Using math to blend musical notes seamlessly
In music, “portamento” is a term that’s been used for hundreds of years, referring to the effect of gliding a note at one pitch into a note of a lower or higher pitch. But only instruments that can continuously vary in pitch—such as the human voice, string instruments, and trombones—can pull off the effect.
Now an MIT student has invented a novel algorithm that produces a portamento effect between any two audio signals in real-time. In experiments, the algorithm seamlessly merged various audio clips, such as a piano note gliding into a human voice, and one song blending into another. His paper describing the algorithm won the “best student paper” award at the recent International Conference on Digital Audio Effects.
The algorithm relies on “optimal transport,” a geometry-based framework that determines the most efficient ways to move objects—or data points—between multiple origin and destination configurations. Formulated in the 1700s, the framework has been applied to supply chains, fluid dynamics, image alignment, 3-D modeling, computer graphics, and more.
In work that originated in a class project, Trevor Henderson, now a graduate student in computer science, applied optimal transport to interpolating audio signals—or blending one signal into another. The algorithm first breaks the audio signals into brief segments. Then, it finds the optimal way to move the pitches in each segment to pitches in the other signal, to produce the smooth glide of the portamento effect. The algorithm also includes specialized techniques to maintain the fidelity of the audio signal as it transitions.
“Optimal transport is used here to determine how to map pitches in one sound to the pitches in the other,” says Henderson, a classically trained organist who performs electronic music and has been a DJ on WMBR 88.1, MIT’s radio station. “If it’s transforming one chord into a chord with a different harmony, or with more notes, for instance, the notes will split from the first chord and find a position to seamlessly glide to in the other chord.”

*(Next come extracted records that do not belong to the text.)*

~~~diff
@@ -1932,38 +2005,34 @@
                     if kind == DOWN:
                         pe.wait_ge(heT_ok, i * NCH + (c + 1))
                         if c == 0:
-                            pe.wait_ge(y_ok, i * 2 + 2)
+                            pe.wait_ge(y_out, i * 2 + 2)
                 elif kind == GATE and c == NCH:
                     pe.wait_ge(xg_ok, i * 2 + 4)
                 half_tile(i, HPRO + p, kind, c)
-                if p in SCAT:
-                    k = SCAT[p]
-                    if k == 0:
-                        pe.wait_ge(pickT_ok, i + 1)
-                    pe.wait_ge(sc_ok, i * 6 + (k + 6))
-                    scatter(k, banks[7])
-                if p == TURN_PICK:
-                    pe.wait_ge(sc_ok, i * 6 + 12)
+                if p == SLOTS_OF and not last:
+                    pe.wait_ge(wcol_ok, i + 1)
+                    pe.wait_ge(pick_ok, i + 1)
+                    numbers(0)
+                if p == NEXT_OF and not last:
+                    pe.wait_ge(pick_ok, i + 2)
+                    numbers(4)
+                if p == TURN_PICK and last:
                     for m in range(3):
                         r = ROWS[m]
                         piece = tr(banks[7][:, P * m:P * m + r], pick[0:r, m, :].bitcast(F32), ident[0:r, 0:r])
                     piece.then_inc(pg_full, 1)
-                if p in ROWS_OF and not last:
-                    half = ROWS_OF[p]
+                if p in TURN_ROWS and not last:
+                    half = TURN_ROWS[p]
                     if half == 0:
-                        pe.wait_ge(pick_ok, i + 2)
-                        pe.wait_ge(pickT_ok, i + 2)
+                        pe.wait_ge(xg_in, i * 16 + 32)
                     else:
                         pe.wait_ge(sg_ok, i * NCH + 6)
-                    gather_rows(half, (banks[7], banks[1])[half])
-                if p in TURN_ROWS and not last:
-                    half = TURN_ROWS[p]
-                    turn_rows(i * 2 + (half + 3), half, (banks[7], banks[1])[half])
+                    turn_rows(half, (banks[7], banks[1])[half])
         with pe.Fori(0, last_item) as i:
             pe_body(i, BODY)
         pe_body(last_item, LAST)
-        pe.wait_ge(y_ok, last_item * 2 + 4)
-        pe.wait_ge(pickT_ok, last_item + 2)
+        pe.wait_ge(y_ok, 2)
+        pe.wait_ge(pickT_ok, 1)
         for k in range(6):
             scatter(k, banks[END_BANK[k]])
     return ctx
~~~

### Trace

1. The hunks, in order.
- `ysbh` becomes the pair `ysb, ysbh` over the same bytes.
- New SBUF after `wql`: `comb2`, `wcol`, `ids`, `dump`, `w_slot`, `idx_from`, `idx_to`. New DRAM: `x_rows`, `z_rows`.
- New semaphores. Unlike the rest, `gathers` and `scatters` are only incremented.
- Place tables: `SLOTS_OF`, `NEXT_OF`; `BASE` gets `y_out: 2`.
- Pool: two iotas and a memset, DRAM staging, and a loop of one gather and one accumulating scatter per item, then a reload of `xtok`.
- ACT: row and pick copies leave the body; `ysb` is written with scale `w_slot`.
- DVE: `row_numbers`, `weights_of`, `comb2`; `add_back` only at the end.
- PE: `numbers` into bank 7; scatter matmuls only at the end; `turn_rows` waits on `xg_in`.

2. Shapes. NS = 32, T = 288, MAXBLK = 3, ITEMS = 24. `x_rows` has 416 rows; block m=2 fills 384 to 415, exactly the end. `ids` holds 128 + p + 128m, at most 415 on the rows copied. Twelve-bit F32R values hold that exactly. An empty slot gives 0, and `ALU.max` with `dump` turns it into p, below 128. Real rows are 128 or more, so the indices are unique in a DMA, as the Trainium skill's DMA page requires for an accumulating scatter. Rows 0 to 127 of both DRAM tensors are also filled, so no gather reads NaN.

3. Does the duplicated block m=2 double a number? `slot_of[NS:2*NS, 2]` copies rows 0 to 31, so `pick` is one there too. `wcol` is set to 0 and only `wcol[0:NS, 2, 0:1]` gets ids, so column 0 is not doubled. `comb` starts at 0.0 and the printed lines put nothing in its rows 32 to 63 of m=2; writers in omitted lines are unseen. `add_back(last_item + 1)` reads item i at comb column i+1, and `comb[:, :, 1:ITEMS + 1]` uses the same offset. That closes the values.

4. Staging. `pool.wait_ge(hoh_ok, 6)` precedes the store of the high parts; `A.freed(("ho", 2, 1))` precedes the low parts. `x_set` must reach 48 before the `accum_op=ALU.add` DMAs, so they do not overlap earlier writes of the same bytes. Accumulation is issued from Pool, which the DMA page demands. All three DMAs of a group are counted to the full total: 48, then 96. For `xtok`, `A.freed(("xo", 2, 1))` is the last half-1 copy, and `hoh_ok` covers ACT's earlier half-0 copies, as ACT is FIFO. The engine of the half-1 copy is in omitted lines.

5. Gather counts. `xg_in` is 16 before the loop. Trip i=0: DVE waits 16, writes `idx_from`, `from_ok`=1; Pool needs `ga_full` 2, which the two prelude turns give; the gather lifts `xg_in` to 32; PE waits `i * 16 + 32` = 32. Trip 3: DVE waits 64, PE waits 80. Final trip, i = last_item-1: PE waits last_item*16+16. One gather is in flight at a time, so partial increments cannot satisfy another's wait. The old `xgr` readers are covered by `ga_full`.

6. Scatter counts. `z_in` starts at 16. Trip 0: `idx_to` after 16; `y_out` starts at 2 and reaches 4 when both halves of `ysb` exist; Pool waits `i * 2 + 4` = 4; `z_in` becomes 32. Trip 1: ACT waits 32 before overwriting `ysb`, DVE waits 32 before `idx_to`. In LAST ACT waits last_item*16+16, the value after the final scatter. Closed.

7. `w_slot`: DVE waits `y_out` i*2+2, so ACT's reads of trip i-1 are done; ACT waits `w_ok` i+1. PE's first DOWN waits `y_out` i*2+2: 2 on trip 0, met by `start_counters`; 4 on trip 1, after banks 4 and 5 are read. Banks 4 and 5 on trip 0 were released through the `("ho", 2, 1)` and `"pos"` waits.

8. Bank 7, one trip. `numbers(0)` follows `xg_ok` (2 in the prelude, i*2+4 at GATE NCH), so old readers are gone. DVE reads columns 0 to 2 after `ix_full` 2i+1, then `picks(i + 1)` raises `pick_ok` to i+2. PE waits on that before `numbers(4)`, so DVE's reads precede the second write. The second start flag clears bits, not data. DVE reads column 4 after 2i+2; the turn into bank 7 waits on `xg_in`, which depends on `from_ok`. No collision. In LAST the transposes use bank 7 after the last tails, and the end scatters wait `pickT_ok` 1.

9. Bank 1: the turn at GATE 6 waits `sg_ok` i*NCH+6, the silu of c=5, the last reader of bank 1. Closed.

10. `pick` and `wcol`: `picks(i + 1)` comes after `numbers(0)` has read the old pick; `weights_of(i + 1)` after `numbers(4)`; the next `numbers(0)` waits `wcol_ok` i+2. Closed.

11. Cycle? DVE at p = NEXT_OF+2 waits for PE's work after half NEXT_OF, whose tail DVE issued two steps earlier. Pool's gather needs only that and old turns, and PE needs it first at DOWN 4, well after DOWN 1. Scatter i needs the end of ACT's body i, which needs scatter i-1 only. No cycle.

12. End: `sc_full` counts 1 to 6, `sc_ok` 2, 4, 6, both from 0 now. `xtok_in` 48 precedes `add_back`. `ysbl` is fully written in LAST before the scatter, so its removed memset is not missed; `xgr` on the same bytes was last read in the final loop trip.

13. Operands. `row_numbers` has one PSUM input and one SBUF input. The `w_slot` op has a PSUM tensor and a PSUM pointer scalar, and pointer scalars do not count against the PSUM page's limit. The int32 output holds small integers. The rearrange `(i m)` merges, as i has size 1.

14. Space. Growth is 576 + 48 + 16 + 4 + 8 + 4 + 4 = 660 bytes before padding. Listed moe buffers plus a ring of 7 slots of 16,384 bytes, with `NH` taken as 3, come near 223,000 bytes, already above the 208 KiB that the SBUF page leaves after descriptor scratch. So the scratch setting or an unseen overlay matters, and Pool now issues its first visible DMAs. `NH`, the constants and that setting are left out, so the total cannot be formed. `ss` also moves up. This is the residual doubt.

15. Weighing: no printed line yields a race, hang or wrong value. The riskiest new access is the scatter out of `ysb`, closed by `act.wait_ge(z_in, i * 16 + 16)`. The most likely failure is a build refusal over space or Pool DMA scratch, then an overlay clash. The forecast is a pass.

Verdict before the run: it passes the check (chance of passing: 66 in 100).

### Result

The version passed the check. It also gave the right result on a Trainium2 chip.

According to Henderson, this is one of the first techniques to apply optimal transport to transforming audio signals. He has already used the algorithm to build equipment that seamlessly transitions between songs on his radio show. DJs could also use the equipment to transition between tracks during live performances. Other musicians might use it to blend instruments and voice on stage or in the studio.
Henderson’s co-author on the paper is Justin Solomon, an X-Consortium Career Development Assistant Professor in the Department of Electrical Engineering and Computer Science. Solomon—who also plays cello and piano—leads the Geometric Data Processing Group in the Computer Science and Artificial Intelligence Laboratory (CSAIL) and is a member of the Center for Computational Engineering.
Henderson took Solomon’s class, 6.838 (Shape Analysis), which tasks students with applying geometric tools like optimal transport to real-world applications. Student projects usually focus on 3-D shapes from virtual reality or computer graphics. So Henderson’s project came as a surprise to Solomon. “Trevor saw an abstract connection between geometry and moving frequencies around in audio signals to create a portamento effect,” Solomon says. “He was in and out of my office all semester with DJ equipment. It wasn’t what I expected to see, but it was pretty entertaining.”